[RFC V2 PATCH 11/25] net/netpolicy: add MIX policy

From: kan . liang
Date: Thu Aug 04 2016 - 15:42:25 EST


From: Kan Liang <kan.liang@xxxxxxxxx>

MIX policy is combine of other policies. It allows different queue has
different policy. If MIX policy is applied,
/proc/net/netpolicy/$DEV/policy shows per queue policy.

Usually, the workloads requires either high throughput or low latency.
So for current implementation, MIX policy is combine of LATENCY policy
and BULK policy.

The workloads which requires high throughput are usually utilize more
CPU resources compared to the workloads which requires low latency. This
means that if there is an equal interest in latency and throughput
performance, it is better to reserve more BULK queues than LATENCY
queues.

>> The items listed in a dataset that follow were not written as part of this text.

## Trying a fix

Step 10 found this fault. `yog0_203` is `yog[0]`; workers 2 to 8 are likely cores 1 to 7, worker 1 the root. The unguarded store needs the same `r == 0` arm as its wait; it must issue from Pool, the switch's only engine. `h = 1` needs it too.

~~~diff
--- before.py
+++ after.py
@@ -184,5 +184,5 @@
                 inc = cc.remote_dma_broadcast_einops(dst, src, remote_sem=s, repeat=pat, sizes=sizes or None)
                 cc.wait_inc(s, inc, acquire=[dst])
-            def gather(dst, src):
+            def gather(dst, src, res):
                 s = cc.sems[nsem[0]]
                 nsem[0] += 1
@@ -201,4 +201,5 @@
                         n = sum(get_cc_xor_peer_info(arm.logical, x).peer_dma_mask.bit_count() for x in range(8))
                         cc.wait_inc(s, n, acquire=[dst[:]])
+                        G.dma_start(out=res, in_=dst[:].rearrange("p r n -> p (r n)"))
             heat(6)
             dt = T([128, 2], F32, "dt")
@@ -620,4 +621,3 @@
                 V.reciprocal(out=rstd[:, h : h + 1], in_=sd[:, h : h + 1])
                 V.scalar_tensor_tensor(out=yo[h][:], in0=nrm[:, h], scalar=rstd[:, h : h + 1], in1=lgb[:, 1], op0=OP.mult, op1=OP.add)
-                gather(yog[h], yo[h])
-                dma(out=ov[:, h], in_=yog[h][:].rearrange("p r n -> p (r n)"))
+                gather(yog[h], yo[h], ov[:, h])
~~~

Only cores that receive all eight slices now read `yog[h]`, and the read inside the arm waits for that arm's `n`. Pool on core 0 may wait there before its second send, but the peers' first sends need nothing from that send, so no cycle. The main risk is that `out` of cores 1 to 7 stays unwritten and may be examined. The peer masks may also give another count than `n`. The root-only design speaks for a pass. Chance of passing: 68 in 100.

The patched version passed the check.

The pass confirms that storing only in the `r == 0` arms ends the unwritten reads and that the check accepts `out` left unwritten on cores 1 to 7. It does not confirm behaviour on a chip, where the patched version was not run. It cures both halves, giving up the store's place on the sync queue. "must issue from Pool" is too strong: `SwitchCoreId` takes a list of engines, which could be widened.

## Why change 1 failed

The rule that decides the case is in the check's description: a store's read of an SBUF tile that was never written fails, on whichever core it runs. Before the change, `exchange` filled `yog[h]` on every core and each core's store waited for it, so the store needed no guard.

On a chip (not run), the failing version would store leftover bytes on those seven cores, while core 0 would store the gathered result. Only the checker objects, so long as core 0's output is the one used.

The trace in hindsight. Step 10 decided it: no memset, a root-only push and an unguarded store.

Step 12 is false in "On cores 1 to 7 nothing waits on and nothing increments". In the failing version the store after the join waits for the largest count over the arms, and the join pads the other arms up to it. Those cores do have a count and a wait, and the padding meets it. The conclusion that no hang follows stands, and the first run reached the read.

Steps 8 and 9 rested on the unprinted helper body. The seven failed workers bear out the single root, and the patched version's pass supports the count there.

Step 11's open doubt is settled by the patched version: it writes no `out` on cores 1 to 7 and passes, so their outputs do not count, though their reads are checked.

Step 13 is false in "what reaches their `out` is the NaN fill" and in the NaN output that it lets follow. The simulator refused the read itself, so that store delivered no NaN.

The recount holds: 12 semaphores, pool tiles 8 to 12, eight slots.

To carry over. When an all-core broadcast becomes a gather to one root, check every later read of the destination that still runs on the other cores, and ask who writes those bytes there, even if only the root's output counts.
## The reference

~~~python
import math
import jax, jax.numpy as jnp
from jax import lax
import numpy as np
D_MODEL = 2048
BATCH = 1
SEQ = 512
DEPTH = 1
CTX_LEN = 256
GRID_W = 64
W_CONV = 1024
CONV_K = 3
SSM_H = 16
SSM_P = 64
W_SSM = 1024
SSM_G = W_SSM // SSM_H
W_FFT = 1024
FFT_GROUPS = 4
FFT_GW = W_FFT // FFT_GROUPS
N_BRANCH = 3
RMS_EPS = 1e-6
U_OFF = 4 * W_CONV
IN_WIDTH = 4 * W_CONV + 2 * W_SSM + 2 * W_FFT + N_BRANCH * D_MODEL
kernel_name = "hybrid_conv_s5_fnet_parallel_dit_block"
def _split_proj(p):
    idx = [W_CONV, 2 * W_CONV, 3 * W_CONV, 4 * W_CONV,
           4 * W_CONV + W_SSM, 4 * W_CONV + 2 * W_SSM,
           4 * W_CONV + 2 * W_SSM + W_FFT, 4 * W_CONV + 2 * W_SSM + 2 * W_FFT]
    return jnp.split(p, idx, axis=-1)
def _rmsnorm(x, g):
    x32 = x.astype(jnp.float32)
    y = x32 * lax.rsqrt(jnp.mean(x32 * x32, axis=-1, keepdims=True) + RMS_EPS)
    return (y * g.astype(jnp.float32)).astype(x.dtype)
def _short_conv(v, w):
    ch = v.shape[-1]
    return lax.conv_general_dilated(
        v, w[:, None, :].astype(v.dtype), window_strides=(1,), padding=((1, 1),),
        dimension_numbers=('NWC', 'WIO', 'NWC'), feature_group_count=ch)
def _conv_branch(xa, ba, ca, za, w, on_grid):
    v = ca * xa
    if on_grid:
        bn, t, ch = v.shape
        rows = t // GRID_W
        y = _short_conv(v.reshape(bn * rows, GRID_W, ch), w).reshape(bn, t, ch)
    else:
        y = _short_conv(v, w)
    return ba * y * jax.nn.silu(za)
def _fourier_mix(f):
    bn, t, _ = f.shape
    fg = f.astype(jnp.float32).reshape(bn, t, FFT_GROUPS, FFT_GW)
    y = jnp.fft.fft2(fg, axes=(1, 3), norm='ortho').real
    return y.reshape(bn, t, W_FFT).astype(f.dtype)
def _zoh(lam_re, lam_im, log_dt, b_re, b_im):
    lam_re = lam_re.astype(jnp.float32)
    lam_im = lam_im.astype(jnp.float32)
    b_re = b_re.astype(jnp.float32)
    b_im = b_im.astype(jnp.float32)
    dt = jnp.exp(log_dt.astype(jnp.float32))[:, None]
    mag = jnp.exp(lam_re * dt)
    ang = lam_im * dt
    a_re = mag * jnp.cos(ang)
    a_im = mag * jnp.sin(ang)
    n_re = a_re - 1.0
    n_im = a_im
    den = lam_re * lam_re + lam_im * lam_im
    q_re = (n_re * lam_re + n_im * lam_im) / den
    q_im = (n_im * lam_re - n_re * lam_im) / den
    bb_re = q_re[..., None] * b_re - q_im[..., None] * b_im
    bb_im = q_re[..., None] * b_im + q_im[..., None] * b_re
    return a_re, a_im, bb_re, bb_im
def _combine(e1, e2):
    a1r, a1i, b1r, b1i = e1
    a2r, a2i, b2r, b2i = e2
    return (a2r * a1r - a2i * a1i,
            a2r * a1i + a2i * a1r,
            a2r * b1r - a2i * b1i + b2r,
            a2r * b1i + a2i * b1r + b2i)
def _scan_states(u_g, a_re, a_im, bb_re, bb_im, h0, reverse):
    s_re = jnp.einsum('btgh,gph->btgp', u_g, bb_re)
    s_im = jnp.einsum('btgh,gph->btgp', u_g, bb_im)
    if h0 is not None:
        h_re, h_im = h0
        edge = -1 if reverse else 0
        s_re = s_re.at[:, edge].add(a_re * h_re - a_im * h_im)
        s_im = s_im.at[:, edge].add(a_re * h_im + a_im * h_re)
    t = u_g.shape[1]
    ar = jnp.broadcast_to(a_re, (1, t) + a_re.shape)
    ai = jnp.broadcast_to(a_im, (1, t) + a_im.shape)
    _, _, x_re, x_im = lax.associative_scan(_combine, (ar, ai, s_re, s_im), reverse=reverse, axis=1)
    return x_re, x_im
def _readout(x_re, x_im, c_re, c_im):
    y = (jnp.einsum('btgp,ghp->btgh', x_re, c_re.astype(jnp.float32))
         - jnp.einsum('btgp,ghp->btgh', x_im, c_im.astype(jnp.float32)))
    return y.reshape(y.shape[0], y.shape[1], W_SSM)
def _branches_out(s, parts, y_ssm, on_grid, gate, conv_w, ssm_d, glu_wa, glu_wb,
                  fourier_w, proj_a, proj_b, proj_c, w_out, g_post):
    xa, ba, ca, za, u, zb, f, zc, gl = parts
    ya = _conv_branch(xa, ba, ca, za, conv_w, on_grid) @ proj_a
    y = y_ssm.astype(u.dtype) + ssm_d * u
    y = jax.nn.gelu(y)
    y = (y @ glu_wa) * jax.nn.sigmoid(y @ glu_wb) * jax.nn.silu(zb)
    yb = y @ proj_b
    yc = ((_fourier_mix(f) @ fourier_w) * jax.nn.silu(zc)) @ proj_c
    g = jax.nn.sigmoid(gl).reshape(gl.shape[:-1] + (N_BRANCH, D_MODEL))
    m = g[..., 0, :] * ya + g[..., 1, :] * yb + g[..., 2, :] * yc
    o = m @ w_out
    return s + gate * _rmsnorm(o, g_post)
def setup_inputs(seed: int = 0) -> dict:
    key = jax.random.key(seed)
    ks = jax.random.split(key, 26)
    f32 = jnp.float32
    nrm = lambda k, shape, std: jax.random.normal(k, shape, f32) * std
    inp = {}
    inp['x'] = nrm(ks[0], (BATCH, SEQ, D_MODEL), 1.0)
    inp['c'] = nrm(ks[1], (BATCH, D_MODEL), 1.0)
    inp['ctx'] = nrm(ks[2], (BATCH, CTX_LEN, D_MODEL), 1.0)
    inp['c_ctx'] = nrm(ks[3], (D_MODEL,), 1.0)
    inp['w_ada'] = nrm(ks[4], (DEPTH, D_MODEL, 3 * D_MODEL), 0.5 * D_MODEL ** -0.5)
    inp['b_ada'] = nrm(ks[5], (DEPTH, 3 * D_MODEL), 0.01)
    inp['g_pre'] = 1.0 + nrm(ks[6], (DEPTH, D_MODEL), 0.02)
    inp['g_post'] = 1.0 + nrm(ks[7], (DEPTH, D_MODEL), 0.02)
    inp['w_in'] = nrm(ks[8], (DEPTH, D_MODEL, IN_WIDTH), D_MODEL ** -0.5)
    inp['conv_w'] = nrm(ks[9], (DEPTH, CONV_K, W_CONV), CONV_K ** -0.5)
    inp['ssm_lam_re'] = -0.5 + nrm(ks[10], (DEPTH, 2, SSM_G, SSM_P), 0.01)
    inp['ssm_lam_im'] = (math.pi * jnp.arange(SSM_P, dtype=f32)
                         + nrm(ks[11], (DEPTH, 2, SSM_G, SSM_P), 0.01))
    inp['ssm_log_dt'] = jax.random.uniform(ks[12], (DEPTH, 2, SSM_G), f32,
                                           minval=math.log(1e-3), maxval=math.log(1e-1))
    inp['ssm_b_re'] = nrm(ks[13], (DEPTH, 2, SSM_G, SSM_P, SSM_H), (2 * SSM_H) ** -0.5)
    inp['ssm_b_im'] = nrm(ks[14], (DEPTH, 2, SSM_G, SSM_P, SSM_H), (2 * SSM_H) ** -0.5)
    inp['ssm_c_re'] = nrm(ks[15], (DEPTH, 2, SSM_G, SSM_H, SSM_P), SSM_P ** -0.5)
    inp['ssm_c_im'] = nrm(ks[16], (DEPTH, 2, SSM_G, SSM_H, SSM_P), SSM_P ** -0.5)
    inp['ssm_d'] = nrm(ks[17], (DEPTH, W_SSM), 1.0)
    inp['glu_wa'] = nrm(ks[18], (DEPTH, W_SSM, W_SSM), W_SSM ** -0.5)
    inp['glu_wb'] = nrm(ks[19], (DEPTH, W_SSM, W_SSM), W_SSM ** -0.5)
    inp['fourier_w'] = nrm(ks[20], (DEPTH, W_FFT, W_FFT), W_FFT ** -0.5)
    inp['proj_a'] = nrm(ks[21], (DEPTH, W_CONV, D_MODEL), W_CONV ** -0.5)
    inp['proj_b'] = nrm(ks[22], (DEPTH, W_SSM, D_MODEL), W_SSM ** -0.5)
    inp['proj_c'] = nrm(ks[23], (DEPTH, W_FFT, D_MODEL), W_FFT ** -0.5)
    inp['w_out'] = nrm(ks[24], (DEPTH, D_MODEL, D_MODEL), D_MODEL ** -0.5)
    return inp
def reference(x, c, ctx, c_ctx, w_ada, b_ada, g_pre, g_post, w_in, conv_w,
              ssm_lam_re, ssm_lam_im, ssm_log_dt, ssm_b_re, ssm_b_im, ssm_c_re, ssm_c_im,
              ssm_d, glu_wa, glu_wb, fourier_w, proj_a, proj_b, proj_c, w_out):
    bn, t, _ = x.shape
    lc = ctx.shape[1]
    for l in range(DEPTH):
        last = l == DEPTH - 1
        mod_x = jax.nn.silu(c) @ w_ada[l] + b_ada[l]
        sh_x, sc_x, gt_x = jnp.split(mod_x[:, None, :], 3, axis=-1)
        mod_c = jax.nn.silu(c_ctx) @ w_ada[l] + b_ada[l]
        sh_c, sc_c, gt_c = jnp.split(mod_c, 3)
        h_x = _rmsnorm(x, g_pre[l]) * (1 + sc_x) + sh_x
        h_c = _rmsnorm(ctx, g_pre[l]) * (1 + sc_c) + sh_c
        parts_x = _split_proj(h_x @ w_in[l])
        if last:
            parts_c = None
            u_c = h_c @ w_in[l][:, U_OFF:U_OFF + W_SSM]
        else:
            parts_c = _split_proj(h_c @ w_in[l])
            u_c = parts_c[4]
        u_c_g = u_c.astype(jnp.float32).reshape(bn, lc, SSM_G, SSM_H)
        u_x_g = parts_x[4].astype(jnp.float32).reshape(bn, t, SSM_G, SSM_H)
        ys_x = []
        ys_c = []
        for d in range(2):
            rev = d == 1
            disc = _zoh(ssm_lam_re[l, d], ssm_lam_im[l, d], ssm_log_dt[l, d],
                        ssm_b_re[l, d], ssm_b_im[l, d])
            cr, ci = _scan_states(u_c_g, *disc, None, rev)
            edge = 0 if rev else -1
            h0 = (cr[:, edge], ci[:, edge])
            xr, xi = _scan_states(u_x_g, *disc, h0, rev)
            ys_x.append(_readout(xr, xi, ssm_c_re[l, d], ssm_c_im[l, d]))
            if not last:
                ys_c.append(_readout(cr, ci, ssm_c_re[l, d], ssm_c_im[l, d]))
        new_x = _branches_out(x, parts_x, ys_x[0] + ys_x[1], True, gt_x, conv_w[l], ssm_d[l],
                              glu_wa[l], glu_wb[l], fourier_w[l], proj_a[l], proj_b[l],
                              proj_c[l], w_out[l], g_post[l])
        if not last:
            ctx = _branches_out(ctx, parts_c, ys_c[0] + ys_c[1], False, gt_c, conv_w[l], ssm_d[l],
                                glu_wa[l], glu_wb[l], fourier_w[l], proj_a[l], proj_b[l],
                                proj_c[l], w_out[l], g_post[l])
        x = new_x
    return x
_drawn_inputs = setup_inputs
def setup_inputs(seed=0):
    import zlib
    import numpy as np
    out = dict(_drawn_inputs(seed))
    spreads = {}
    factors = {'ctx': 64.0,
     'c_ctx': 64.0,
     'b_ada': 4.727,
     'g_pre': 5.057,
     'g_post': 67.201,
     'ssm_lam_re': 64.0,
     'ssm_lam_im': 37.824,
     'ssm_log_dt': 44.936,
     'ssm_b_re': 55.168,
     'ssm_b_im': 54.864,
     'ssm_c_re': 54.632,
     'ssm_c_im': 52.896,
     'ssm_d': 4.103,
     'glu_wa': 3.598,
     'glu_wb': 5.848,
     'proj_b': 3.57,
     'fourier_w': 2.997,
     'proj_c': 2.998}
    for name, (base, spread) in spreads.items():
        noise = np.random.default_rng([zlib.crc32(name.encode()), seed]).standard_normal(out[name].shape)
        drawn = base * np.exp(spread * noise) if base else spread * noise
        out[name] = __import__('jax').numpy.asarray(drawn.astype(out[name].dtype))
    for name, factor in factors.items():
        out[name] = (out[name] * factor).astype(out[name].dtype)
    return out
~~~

In this patch, MIX policy is forced to include 1/3 LATENCY
policy queues and 2/3 BULK policy queues.

Signed-off-by: Kan Liang <kan.liang@xxxxxxxxx>
---
include/linux/netpolicy.h | 7 +++
net/core/netpolicy.c | 139 ++++++++++++++++++++++++++++++++++++++++++----
2 files changed, 136 insertions(+), 10 deletions(-)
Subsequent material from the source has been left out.